Task instructions ->
Write out, word for word, every line in the data below from the one containing "tbl_9: float32 [125000, 32]" to the one containing "tbl_25: float32 [1000, 32]", both of them included.

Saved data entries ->
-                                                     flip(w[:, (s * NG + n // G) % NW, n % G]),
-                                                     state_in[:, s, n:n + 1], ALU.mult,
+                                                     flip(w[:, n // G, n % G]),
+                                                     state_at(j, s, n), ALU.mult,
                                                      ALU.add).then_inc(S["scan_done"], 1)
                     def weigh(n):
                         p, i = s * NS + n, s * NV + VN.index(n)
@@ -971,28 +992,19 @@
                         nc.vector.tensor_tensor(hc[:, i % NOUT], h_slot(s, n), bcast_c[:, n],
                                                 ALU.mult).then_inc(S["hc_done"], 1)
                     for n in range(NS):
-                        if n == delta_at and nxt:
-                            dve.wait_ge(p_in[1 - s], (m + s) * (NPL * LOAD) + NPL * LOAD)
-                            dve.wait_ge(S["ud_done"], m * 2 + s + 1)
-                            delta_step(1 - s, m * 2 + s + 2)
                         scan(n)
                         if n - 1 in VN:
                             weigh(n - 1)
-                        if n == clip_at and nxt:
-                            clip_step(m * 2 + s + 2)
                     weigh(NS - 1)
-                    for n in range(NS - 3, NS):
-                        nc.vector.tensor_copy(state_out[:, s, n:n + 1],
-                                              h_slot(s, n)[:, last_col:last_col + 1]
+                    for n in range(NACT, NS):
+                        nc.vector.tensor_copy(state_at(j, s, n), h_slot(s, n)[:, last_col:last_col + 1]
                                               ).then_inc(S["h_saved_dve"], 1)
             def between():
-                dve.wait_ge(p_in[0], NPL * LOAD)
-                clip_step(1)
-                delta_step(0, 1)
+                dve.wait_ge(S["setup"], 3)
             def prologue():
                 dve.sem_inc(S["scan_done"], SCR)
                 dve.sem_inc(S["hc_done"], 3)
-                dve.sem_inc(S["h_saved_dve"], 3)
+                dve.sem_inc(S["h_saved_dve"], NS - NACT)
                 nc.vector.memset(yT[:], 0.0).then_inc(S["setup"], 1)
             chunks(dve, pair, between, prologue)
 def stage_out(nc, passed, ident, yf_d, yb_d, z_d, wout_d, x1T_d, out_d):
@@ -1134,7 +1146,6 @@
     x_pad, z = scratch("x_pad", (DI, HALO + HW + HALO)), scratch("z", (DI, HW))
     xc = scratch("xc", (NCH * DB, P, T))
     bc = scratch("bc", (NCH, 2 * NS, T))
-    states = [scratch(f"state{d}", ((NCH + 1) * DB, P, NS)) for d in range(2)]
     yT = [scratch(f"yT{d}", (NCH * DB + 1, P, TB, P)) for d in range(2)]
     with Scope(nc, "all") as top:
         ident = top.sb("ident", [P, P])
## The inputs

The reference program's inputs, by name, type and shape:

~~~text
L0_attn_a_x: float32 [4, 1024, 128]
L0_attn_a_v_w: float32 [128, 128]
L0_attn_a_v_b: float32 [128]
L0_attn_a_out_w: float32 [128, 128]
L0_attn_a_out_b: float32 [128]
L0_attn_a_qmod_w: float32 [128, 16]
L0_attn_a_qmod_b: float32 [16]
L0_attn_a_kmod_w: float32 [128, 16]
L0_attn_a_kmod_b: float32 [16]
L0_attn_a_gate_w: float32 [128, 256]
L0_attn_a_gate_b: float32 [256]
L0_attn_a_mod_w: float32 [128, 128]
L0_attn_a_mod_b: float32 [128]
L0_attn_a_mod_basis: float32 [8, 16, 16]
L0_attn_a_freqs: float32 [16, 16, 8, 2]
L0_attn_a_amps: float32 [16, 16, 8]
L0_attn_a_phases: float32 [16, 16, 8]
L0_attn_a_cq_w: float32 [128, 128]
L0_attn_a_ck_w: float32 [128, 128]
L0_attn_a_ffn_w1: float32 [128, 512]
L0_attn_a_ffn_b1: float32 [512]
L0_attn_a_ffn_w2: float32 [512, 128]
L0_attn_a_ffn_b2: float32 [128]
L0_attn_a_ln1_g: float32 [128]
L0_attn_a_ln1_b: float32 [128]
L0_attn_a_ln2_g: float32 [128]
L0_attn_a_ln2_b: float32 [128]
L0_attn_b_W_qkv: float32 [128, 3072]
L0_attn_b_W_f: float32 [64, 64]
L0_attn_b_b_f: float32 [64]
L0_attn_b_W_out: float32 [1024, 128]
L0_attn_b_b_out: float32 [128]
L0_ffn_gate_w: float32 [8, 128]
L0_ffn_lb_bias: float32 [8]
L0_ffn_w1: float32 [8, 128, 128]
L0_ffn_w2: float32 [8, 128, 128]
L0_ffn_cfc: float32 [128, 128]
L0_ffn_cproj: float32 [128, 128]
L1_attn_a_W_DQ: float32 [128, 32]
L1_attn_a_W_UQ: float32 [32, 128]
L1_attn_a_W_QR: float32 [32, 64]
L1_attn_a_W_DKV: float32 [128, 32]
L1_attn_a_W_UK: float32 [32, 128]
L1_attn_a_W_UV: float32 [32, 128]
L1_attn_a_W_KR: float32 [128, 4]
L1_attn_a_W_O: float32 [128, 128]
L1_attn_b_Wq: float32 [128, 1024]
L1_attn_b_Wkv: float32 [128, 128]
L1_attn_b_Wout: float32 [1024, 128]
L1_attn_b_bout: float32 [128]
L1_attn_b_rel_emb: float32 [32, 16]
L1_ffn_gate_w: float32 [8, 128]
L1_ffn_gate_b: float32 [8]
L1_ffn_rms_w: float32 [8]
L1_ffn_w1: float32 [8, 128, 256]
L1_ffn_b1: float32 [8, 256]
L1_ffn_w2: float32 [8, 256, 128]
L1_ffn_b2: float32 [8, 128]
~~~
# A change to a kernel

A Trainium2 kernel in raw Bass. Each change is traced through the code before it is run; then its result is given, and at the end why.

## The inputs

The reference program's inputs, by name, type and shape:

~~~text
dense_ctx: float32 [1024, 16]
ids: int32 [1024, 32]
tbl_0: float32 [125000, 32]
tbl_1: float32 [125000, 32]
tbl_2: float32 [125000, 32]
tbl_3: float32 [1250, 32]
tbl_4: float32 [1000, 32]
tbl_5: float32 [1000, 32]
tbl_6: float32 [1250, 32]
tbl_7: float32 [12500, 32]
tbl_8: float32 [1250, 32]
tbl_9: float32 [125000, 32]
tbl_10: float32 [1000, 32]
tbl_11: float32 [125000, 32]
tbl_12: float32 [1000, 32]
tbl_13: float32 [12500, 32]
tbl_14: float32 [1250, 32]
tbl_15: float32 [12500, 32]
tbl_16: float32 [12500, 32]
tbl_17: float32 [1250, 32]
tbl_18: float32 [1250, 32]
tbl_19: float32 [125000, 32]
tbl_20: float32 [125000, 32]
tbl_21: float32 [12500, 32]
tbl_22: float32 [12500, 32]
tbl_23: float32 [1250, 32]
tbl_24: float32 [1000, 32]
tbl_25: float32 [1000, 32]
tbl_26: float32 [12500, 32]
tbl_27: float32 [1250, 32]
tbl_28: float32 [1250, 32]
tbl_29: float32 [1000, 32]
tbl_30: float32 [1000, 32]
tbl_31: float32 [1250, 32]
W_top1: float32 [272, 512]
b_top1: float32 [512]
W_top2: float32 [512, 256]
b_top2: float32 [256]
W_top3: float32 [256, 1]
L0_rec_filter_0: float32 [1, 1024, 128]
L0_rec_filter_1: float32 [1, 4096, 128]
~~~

Response area ->
tbl_9: float32 [125000, 32]
tbl_10: float32 [1000, 32]
tbl_11: float32 [125000, 32]
tbl_12: float32 [1000, 32]
tbl_13: float32 [12500, 32]
tbl_14: float32 [1250, 32]
tbl_15: float32 [12500, 32]
tbl_16: float32 [12500, 32]
tbl_17: float32 [1250, 32]
tbl_18: float32 [1250, 32]
tbl_19: float32 [125000, 32]
tbl_20: float32 [125000, 32]
tbl_21: float32 [12500, 32]
tbl_22: float32 [12500, 32]
tbl_23: float32 [1250, 32]
tbl_24: float32 [1000, 32]
tbl_25: float32 [1000, 32]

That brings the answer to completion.